Process of making sticks
Peace Sticks made in Bali, Indonesia
After an Ubud Sunday Ecstatic Dance a smiling elder woman came up to me and introduced herself as Atta. We connected and I told her about our vision to make Peace Sticks with the local people on Bali. She told me she had been living here and creating art with the community for over 40 years, and that she is close friends with a wonderful artist family. She took me to meet them and we had an instant connection.I met the whole family from babies to grandparents, all living in their balinese style family house area. I was amazed at their humble, genuine and kind nature, and the art they create has the same energy. We are now in our third year of making sticks together.
This year they were not able to start for 3 weeks or so because they were in special Balinese ceremonies.
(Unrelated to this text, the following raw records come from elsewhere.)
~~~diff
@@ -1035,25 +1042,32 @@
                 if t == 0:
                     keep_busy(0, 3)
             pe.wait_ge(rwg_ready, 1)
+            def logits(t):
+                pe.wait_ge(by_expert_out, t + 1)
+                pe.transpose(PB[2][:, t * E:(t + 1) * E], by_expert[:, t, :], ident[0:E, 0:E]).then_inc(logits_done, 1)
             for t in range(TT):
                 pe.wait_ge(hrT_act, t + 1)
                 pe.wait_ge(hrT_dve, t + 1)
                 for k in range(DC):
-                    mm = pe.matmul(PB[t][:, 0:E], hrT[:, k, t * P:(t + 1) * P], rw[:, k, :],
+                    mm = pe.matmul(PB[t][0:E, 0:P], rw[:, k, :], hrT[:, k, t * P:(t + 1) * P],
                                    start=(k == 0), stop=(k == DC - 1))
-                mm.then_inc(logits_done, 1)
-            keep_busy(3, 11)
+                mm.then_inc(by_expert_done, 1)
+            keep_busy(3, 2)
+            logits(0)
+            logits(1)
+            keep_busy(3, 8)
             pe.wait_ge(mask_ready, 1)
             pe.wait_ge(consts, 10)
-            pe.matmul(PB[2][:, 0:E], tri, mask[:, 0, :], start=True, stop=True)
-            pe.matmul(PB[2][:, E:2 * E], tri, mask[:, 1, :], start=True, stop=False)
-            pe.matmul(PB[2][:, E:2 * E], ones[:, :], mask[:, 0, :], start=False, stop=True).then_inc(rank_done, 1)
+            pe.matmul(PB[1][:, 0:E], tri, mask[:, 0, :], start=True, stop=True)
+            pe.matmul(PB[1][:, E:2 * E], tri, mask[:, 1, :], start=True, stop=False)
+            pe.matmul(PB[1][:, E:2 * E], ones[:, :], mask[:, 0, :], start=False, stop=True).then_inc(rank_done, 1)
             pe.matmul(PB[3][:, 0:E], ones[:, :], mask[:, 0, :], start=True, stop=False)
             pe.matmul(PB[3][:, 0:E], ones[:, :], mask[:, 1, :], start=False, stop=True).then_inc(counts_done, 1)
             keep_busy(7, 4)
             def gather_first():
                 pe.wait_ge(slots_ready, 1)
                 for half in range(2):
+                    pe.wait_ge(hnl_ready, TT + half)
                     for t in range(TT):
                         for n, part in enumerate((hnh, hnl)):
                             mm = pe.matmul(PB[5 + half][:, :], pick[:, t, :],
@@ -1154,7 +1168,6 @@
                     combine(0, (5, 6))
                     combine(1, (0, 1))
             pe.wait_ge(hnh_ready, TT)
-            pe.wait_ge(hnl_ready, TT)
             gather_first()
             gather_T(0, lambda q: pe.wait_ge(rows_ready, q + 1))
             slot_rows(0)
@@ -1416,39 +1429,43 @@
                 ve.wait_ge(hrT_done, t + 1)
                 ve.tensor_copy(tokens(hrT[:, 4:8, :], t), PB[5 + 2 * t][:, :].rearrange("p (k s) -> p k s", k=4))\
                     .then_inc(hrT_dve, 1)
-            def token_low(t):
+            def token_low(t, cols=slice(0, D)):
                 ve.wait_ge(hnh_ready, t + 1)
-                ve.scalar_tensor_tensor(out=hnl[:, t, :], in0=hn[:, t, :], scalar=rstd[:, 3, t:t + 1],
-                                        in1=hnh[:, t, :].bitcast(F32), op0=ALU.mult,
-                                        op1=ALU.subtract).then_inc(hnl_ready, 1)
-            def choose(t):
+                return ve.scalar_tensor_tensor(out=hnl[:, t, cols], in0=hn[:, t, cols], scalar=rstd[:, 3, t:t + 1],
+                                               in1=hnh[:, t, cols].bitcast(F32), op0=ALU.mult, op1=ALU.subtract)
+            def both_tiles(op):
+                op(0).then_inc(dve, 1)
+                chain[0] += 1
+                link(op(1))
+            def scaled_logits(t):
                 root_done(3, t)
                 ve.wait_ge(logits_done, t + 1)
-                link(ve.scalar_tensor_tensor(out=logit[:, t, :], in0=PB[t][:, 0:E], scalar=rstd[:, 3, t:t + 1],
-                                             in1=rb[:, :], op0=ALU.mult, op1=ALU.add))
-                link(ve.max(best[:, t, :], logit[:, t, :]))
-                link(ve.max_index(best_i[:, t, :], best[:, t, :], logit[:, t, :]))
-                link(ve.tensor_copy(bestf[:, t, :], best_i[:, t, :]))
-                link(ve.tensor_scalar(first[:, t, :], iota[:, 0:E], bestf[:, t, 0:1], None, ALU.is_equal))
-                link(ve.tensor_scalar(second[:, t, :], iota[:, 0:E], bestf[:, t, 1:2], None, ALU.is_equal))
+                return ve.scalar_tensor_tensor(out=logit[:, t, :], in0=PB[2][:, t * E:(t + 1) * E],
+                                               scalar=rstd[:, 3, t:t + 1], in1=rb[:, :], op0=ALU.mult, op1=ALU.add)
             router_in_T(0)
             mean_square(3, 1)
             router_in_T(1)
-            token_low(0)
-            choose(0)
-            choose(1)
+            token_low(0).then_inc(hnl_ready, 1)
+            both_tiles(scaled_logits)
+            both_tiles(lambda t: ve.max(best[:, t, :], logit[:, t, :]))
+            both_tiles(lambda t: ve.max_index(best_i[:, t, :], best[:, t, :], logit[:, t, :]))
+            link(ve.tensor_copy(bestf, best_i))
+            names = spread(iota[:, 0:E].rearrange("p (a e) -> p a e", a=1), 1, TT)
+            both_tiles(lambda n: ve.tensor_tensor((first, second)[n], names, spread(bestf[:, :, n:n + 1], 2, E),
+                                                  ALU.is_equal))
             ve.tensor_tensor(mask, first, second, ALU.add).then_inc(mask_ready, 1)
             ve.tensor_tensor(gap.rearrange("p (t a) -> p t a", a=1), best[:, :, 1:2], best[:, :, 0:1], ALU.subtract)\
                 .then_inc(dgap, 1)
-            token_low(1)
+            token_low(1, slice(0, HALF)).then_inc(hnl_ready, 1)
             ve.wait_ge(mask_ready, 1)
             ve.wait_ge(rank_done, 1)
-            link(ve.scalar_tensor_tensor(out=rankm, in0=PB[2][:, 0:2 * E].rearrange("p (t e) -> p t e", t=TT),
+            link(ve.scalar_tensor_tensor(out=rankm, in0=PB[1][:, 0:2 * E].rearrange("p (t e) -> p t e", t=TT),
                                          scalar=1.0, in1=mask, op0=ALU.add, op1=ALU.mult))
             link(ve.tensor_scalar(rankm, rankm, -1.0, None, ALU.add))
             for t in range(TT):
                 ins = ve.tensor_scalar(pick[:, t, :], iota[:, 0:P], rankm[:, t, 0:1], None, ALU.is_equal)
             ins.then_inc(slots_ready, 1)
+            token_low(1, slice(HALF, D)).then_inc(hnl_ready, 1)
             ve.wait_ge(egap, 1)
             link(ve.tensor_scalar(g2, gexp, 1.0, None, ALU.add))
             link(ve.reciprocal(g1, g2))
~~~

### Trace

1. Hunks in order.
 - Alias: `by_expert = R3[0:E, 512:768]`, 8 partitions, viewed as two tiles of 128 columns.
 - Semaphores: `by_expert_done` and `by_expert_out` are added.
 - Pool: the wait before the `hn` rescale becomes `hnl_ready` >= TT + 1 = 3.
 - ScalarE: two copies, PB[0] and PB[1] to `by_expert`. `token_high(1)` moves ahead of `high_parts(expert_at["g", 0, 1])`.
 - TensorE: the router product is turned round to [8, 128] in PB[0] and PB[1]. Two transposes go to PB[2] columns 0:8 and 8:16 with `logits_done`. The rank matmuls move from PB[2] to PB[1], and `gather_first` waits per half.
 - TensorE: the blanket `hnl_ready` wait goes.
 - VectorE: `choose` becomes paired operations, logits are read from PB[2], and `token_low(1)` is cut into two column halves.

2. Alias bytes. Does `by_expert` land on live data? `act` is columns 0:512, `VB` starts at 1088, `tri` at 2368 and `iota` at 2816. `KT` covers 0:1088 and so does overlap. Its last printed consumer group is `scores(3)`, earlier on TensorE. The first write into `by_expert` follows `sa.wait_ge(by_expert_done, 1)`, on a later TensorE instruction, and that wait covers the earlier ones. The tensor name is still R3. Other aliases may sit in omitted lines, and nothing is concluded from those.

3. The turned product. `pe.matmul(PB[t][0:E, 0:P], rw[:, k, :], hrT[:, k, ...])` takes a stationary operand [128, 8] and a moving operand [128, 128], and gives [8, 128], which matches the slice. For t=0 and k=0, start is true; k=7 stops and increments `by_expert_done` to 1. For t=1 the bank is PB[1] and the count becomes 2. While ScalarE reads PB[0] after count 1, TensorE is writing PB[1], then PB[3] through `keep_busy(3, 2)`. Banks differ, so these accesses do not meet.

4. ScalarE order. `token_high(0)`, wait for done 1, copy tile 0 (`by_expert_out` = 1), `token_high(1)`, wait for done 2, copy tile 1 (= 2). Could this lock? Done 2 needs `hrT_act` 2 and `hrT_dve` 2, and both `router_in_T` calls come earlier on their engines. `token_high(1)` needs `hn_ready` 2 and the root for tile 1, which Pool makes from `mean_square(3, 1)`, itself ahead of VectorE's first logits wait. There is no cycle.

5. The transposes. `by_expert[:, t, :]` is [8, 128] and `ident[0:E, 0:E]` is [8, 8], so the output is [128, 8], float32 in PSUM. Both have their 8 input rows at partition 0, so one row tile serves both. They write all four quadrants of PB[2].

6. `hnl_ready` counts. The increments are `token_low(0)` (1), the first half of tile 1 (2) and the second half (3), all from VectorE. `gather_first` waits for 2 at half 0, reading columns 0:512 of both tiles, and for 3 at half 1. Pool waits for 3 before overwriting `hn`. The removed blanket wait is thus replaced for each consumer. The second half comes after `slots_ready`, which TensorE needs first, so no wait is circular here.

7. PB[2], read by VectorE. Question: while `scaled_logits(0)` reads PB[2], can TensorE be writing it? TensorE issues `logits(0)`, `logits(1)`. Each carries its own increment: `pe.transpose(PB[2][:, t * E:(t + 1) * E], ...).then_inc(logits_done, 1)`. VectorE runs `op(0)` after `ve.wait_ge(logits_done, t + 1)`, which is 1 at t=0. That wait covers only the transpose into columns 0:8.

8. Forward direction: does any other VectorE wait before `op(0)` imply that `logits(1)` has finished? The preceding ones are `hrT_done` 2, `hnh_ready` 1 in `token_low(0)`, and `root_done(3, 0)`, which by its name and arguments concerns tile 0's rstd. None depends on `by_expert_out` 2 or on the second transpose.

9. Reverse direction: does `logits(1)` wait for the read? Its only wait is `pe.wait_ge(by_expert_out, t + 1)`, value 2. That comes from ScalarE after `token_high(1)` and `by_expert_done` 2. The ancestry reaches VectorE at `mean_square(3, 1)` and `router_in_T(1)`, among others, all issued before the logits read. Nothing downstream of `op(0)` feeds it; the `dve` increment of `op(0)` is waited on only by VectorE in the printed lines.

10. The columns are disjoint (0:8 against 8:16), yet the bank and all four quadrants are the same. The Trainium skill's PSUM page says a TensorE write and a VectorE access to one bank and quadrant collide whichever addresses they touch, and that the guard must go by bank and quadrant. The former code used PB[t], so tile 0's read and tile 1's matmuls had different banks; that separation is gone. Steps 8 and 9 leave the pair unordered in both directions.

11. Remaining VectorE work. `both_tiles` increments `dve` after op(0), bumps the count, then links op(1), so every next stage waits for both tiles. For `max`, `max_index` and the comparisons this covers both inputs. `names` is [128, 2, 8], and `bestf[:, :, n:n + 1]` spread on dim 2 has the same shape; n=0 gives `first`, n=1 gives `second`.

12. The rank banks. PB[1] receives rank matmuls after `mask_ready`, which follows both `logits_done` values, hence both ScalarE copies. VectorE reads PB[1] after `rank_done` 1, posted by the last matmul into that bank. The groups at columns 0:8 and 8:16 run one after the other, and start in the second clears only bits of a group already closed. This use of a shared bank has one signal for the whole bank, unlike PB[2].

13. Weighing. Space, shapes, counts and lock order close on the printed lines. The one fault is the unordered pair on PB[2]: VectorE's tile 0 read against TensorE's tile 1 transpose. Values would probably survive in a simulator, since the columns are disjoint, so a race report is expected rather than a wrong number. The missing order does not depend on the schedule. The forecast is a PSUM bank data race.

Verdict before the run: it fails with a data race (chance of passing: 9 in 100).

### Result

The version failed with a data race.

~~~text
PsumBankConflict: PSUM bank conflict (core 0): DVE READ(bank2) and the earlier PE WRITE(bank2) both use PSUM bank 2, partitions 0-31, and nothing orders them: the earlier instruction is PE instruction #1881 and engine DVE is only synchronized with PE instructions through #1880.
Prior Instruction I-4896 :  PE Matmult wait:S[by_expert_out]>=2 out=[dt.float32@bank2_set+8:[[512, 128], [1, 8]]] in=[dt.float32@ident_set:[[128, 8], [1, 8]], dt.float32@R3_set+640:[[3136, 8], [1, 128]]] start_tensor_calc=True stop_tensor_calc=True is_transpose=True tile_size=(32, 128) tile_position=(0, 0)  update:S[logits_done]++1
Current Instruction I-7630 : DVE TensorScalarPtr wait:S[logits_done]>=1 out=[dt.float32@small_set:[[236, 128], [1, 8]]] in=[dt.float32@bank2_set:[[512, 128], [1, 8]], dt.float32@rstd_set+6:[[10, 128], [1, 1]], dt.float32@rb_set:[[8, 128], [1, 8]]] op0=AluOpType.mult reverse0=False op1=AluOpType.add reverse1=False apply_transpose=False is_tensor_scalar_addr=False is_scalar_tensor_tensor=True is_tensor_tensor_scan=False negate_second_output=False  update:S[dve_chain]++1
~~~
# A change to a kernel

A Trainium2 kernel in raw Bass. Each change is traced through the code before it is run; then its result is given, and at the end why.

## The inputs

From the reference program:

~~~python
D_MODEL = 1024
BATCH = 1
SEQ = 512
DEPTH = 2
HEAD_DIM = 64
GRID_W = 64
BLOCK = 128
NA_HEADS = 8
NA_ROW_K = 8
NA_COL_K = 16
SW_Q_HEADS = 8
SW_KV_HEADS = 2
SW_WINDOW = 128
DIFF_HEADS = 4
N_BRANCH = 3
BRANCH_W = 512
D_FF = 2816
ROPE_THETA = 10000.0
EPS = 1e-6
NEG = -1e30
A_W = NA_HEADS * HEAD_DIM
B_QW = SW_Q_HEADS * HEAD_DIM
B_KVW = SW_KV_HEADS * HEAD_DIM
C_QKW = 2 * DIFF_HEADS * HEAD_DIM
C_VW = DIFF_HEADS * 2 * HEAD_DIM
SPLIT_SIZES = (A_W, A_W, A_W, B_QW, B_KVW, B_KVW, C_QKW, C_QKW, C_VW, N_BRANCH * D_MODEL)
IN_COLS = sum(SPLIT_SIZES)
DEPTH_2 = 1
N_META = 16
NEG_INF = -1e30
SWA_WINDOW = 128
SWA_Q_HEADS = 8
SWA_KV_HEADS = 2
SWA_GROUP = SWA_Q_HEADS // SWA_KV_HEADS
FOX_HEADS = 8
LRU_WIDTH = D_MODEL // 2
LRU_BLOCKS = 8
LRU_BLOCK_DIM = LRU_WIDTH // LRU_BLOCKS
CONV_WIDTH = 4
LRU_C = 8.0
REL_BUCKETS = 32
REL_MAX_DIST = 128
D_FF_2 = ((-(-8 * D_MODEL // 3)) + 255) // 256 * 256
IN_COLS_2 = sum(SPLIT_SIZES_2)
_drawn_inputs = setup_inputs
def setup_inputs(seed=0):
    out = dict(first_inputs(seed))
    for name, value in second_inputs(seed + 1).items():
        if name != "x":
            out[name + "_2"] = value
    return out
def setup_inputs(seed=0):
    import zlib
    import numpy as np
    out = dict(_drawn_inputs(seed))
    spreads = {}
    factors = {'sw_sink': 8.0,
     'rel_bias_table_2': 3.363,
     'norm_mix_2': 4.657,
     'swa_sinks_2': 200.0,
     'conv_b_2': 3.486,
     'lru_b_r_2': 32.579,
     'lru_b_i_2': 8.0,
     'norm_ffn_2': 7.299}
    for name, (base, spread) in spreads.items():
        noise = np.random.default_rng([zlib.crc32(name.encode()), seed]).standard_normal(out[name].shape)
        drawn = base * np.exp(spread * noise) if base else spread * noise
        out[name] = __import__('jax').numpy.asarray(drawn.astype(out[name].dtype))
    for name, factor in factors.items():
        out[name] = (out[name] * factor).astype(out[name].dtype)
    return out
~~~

They’re whole family was involved and they showed us the bearuitul dragon art made from coconut leaves. After making the sticks they tie them together using a special Balinese blessing bracelet that you can wear. They also do a ceremonial blessing of love and peace on all the sticks.
Peace Sticks made in Sumatra, Indonesia
I set out one day with a bag of Peace Sticks to use as models and the intention to connect with someone who would make Peace Sticks in this small primarily Muslim town. I went to a special place to buy jungle honey. I met a man named Amir, with a Kind smile who spoke surprisingly good English, as almost everyone here speaks only Indonesian and Lampun, the local dialect. I asked him what he did and he said he did gardening and art. I showed him the sticks and taught him how to play. Then I asked if he would like to make some. He said he had a carpenter friend and that he could do painting and wood burning. I asked him to make 50 sticks, yet over the few weeks he only made about 15, yet each one was made with amazing intricacy and patterns from various indigenous Indonesia Tribes.
This year we are starting earlier and he is making beautiful sticks, many using arabic calligraphy and spiritual teachings from Islam. I love his art because he puts so much care into each sticks and everyone is unique. He said he often spends one day making each stick.